Wie Spiegel Online berichtet, ist die deutsche Schriftstellerin Christa Wolf mit den Uwe-Johnson-Preis ausgezeichnet worden. Die 81-Jährige erhielt die Ehrung für ihren neuen Roman „Stadt der Engel oder The Overcoat of Dr. Freud„.
Nach Angaben des Suhrkamp Verlages, der Wolfs Werke betreut, ist es der erste Preis, den die Autorin für das im Juni erschienene Buch erhalten hat. Die Laudatio im Schauspielhaus hielt auf Wunsch der Preisträgerin der Schriftsteller Christoph Hein.

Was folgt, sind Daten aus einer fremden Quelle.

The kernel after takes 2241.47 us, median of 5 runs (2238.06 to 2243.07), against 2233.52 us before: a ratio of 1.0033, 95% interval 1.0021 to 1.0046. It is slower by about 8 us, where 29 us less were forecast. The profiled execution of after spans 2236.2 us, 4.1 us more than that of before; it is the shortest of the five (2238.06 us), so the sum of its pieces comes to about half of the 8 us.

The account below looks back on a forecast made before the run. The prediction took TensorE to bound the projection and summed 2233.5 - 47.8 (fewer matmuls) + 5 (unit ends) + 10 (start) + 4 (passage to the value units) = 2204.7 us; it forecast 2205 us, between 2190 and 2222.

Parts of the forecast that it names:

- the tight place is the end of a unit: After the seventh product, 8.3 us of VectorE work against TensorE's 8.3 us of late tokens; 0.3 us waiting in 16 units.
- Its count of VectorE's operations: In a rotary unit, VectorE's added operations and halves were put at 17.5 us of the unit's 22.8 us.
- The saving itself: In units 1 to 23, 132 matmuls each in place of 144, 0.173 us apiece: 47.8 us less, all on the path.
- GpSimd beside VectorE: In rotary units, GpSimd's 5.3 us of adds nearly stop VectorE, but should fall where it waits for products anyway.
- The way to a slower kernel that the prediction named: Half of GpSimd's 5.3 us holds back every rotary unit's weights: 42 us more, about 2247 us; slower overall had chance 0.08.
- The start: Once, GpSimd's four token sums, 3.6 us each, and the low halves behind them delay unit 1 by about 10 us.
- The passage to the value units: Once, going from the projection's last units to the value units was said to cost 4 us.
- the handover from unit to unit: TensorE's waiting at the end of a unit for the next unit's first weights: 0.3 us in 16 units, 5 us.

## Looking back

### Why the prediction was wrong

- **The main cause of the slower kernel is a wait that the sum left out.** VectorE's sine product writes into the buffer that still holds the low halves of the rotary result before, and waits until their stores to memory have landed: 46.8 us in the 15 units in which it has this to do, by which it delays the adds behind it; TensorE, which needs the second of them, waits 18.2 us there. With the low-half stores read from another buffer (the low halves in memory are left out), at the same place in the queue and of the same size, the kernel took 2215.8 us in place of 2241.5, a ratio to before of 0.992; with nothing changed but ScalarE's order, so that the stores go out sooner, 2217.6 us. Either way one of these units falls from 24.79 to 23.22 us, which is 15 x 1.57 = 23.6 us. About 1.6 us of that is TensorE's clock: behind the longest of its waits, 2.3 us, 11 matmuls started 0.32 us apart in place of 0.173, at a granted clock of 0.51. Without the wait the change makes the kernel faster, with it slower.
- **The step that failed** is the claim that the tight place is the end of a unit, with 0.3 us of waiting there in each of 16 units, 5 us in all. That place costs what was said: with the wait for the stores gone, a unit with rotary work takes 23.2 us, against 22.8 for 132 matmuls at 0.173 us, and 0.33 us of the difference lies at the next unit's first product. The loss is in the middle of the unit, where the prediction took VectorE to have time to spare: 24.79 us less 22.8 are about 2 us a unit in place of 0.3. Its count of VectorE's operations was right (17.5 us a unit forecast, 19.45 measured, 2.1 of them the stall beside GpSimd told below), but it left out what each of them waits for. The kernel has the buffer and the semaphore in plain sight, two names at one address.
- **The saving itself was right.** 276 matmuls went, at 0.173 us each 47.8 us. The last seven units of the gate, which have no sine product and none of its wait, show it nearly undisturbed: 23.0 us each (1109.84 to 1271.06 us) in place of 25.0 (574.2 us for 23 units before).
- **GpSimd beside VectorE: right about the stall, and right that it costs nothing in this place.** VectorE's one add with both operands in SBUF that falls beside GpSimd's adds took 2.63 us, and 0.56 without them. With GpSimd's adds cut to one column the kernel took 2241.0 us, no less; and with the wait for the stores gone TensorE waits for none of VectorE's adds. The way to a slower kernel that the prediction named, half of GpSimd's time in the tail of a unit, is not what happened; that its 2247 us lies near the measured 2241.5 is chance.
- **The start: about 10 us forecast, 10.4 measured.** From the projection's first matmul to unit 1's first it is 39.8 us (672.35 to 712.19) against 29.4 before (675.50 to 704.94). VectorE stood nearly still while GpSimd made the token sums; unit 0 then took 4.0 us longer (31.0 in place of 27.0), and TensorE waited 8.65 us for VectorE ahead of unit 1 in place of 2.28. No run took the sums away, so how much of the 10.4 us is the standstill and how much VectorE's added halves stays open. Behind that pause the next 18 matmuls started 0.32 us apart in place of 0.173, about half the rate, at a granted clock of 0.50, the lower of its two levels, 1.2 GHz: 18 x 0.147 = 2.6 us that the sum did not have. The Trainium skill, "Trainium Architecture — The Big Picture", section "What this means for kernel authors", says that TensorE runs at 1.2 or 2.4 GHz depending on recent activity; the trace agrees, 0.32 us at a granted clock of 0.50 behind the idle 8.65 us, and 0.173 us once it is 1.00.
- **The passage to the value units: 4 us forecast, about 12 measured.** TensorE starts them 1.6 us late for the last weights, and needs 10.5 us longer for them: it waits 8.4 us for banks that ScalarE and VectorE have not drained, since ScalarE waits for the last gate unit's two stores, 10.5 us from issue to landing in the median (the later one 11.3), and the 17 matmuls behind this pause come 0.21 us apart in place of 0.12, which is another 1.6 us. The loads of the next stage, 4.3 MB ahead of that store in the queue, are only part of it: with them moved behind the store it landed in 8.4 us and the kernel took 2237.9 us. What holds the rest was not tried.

Wolf zeigte sich „tief gerührt“ von der Ehrung.
Wolf entwerfe „ein faszinierendes Netzwerk, in dem die Ich-Erzählerin alltägliche Begebenheiten, Assoziationen, Erlebnisse, Gefühle und Erinnerungen verwebt“, urteilte die Jury. Der Roman enthalte Bezüge zu der Poetik Uwe Johnsons, derzufolge es keine einfache Wahrheit gebe.
Laudator Hein würdigte die Autorin als trotz aller Anfeindungen „stolze Frau„. Wolf habe mit ihrer Lebensgeschichte großen Anteil daran, anderen Menschen 1989 Mut zu machen, sagte Hein und nannte als Beispiel Wolfs Widersprechen in der Biermann-Affäre.

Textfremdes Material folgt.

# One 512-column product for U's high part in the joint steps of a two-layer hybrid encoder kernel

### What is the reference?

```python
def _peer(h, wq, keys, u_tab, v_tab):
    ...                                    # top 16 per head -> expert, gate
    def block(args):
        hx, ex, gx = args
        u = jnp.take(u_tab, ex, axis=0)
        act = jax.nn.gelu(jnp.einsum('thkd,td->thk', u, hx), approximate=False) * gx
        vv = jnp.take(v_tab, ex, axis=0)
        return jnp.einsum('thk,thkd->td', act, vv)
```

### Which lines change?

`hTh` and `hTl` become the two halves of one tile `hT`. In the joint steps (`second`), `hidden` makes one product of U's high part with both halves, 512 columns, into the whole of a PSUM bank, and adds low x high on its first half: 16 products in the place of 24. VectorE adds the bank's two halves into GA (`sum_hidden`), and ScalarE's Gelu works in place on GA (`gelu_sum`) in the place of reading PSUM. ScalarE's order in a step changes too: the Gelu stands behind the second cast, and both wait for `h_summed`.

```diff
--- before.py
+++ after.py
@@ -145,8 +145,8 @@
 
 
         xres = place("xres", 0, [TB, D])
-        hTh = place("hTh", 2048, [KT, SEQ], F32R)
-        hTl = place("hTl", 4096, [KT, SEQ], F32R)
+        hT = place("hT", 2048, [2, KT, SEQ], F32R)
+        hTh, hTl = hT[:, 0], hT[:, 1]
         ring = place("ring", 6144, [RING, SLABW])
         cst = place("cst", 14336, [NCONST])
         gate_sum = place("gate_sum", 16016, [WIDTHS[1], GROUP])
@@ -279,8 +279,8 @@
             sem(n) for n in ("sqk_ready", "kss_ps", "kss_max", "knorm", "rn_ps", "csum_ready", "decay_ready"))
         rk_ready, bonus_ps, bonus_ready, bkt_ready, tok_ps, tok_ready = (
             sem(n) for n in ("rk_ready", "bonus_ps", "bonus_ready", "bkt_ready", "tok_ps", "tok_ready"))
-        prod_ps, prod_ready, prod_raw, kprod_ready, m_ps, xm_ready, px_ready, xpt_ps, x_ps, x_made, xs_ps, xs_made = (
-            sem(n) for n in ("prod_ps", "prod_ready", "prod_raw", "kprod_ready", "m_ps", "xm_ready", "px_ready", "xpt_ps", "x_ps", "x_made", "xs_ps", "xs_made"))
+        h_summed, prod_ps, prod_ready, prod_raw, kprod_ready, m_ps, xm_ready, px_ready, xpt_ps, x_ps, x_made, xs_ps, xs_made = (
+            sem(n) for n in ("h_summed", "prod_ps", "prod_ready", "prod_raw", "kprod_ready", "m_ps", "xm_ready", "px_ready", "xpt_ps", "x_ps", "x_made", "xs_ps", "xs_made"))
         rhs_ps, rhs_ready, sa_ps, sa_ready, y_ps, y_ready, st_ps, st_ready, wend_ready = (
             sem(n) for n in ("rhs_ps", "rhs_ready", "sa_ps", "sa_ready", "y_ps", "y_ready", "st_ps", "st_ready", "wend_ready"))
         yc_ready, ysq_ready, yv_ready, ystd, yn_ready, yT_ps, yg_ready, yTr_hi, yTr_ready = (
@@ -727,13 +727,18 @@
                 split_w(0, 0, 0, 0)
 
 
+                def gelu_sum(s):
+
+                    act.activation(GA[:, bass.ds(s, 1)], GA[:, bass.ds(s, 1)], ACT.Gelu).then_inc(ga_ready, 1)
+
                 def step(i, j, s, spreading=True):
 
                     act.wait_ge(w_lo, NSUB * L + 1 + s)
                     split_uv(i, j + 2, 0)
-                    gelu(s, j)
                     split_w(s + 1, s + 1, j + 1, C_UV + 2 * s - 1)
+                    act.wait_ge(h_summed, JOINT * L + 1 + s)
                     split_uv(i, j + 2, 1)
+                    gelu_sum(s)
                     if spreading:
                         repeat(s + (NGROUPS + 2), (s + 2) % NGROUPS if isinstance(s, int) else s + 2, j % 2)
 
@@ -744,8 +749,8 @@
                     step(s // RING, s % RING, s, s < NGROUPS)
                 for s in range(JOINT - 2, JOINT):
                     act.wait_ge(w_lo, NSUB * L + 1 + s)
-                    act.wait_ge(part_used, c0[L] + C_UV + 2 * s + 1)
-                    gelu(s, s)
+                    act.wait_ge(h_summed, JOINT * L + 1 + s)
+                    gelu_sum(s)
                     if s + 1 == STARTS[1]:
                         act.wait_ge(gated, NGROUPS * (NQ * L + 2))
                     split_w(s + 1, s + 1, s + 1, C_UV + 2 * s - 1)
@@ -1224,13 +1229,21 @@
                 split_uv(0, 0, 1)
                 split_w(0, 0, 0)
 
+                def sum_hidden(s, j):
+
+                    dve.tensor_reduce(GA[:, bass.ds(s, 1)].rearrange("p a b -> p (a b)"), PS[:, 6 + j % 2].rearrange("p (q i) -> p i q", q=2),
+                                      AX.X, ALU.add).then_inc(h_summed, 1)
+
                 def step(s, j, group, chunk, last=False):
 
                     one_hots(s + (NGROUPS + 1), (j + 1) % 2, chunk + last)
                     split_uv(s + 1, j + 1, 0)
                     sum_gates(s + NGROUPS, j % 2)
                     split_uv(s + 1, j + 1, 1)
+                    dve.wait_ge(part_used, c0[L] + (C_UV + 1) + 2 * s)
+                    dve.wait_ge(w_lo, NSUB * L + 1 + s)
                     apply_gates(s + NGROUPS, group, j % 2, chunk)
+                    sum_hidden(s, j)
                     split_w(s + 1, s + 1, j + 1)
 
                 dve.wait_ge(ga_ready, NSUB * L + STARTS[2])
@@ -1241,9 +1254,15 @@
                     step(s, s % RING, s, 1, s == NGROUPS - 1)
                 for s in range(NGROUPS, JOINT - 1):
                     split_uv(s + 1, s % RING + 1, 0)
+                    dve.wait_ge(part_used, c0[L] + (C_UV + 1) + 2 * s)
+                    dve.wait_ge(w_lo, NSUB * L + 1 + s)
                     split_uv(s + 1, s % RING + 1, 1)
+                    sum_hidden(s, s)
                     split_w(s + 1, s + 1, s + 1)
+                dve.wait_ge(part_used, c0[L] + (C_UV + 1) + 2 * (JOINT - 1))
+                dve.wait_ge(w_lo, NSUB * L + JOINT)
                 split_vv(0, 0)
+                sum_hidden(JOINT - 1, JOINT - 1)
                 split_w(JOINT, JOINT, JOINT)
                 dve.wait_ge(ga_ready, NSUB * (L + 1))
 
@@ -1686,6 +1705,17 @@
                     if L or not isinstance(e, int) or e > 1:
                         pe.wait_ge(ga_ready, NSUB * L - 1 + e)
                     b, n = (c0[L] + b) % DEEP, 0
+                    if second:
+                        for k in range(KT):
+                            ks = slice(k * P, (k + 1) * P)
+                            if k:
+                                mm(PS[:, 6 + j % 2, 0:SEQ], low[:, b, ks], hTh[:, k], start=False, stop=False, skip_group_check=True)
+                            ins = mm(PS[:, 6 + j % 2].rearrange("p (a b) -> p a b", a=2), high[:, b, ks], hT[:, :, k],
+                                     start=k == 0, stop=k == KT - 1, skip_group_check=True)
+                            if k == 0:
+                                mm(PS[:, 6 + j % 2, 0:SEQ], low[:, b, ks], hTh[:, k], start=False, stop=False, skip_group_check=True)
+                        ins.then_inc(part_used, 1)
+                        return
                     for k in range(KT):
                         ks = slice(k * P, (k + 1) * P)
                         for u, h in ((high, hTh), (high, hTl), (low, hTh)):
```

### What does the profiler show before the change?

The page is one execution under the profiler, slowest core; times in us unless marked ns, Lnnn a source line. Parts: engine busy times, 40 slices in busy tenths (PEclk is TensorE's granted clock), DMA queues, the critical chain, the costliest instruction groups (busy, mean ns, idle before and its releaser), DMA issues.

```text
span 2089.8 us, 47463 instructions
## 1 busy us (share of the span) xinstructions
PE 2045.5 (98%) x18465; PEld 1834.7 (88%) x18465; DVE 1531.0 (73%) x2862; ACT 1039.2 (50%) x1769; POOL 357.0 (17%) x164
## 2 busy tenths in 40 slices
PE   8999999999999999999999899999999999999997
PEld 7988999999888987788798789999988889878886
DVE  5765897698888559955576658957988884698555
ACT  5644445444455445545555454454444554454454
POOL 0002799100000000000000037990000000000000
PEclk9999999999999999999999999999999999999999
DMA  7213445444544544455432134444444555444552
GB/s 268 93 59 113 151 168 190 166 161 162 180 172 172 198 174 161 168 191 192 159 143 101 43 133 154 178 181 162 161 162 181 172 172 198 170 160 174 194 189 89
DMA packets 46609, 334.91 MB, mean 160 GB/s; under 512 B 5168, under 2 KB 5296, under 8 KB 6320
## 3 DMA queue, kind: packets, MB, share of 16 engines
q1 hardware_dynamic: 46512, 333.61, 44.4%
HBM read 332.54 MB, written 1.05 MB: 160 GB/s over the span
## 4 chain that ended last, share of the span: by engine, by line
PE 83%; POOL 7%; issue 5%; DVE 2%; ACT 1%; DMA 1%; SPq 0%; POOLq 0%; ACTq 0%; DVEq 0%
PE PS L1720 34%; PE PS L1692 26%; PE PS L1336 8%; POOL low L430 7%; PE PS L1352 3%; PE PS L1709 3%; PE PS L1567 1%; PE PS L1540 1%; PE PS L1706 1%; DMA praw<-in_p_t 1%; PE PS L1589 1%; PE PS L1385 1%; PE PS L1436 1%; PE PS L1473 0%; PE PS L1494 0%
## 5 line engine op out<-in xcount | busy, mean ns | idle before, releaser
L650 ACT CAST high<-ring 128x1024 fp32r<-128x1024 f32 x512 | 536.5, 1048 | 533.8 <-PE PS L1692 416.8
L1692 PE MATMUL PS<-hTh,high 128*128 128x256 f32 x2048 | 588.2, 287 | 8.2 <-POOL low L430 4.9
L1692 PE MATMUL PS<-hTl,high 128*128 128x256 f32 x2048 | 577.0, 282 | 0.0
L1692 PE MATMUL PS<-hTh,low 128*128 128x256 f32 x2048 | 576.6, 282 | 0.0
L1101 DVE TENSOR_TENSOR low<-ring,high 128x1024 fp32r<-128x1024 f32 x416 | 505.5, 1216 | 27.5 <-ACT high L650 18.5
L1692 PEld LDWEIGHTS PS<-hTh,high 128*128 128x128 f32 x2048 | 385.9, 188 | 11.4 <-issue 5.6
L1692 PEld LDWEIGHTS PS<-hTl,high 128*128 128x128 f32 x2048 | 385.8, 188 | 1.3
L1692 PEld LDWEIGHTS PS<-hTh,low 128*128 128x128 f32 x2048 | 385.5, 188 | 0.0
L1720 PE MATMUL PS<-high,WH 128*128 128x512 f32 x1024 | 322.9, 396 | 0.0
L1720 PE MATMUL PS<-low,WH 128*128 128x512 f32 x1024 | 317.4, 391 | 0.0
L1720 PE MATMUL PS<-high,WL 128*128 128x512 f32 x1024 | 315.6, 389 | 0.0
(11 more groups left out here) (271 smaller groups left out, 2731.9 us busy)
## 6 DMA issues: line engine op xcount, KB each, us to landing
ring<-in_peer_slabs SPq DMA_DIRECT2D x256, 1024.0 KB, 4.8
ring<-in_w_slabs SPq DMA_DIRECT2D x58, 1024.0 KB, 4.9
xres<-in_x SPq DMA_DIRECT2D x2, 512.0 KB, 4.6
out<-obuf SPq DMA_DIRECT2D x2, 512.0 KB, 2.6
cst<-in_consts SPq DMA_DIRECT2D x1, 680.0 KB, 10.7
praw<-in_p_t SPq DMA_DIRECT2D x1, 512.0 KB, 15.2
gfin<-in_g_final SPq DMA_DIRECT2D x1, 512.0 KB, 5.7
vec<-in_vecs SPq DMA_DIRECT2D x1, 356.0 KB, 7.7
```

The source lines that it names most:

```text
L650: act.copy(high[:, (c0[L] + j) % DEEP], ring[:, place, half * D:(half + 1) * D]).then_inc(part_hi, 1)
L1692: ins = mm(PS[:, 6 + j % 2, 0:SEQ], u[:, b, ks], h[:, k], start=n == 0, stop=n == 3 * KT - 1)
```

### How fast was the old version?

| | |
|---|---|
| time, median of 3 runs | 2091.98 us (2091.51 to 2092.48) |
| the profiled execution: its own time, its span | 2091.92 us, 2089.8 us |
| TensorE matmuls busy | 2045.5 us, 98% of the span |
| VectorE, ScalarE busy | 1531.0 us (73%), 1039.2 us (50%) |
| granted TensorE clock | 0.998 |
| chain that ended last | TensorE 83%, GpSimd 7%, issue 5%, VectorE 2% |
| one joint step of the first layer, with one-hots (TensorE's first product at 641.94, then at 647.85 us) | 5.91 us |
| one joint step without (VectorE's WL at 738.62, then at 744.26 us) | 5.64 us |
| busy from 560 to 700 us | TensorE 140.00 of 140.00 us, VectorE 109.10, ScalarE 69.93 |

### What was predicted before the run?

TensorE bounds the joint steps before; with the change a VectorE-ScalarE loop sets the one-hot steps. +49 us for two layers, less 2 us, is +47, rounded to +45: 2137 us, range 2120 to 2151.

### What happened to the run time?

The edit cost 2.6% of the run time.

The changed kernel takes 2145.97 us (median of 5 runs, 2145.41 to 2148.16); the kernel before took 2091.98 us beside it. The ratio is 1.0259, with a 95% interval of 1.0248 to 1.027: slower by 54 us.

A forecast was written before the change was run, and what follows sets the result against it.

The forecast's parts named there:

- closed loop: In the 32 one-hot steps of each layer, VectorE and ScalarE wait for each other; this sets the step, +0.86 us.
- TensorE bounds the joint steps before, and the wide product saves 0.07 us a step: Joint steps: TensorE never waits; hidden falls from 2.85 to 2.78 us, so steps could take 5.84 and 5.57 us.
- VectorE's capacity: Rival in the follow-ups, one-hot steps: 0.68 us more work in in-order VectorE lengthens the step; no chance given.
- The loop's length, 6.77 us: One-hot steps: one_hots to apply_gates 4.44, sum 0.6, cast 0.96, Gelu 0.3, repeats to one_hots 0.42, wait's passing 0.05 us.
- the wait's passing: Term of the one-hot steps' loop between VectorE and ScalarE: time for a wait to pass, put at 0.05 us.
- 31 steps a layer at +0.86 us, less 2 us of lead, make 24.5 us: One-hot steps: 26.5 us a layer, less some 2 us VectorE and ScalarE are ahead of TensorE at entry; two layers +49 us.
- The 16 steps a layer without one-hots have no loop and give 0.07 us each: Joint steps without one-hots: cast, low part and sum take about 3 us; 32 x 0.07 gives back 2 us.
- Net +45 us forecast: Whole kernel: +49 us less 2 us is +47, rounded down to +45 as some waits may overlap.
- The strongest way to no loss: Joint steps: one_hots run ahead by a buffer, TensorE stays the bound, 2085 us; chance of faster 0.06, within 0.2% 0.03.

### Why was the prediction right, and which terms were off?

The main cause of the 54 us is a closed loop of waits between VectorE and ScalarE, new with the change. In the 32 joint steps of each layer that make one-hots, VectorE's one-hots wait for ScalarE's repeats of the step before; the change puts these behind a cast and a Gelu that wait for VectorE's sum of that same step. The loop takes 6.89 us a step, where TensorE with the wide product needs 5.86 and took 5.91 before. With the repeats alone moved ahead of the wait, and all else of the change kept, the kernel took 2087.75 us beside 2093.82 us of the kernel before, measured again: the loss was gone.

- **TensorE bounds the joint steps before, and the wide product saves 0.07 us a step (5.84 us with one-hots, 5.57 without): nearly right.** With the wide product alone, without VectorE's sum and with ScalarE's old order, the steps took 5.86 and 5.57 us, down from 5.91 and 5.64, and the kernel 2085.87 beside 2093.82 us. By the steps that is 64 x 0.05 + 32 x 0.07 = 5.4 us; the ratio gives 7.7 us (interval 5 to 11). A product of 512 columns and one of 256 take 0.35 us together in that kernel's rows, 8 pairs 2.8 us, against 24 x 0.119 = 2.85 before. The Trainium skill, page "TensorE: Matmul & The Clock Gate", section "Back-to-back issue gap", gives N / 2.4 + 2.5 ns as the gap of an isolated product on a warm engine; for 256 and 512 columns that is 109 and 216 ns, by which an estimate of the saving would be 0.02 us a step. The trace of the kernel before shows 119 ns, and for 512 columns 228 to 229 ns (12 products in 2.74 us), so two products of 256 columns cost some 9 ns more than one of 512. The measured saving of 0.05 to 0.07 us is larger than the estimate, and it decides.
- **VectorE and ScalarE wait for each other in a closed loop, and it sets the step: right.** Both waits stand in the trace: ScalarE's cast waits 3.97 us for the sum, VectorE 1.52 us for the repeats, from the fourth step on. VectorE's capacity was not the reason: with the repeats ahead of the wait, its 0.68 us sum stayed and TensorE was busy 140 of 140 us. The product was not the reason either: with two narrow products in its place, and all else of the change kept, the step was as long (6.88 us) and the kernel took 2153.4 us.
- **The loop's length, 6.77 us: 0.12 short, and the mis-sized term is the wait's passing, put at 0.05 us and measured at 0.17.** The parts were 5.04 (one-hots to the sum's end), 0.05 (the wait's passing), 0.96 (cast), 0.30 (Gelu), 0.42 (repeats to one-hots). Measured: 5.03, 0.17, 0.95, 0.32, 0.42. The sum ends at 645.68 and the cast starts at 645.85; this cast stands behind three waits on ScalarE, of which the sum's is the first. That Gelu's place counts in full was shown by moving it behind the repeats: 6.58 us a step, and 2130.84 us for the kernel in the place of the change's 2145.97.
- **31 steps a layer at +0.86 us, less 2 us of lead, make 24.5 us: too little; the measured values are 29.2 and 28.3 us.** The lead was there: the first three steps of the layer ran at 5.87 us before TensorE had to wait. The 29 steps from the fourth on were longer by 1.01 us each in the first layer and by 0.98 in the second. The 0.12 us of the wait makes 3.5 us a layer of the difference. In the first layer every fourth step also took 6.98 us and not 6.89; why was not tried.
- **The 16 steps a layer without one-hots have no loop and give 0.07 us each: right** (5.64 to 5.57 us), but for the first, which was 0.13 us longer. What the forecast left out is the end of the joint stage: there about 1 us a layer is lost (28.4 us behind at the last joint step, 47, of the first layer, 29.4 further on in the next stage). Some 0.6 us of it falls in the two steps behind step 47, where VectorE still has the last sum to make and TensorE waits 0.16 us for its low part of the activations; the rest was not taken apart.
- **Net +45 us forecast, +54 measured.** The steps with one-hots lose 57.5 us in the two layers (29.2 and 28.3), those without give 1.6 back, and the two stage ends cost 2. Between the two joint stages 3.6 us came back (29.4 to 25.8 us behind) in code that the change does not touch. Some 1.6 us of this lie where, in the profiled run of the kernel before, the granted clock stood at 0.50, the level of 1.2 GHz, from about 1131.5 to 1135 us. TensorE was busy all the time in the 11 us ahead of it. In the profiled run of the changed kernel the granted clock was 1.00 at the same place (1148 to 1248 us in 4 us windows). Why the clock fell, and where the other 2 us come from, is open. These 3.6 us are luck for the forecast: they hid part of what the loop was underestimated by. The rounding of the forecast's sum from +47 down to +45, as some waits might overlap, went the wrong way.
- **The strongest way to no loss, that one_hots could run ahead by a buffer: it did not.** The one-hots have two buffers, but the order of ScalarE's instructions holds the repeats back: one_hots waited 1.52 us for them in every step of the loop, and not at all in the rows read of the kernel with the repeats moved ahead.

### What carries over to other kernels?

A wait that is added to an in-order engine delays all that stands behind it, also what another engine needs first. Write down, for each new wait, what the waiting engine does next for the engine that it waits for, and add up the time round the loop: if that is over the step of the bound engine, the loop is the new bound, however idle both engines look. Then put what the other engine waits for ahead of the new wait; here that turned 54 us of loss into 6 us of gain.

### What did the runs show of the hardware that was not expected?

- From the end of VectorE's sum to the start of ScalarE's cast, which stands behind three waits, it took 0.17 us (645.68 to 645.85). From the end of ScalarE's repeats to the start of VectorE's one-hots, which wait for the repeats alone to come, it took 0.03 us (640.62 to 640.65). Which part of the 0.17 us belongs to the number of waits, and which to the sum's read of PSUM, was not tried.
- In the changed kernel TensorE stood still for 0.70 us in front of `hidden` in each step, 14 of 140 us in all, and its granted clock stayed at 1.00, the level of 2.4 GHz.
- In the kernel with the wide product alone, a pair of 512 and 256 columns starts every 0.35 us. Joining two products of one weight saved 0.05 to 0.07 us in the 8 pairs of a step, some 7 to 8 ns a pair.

Auch Festrednerin Sigrid Keler, ehemalige Finanzministerin in Mecklenburg-Vorpommern, erinnerte an die Wiedervereinigung. 20 Jahre danach sei die Vergabe des Johnson-Literaturpreises an Wolf ein „glücklicher Brückenschlag“, da sowohl Johnson als auch Wolf das Thema Teilung in den Mittelpunkt ihres Schaffens stellten, so unterschiedlich die Autoren auch seien.
Der Roman spielt in Los Angeles, wo sich die Erzählerin auf Einladung des Getty Center für einige Monate zum Arbeiten aufhält. Ihr Forschungsobjekt sind die Briefe einer Frau, die aus dem nationalsozialistischen Deutschland in die USA emigrierte. Die Erzählerin begibt sich auf deren Spuren und muss sich bei ihrer Reise sowohl mit der amerikanischen Lebensweise als auch mit ihrer eigenen Vergangenheit auseinandersetzen.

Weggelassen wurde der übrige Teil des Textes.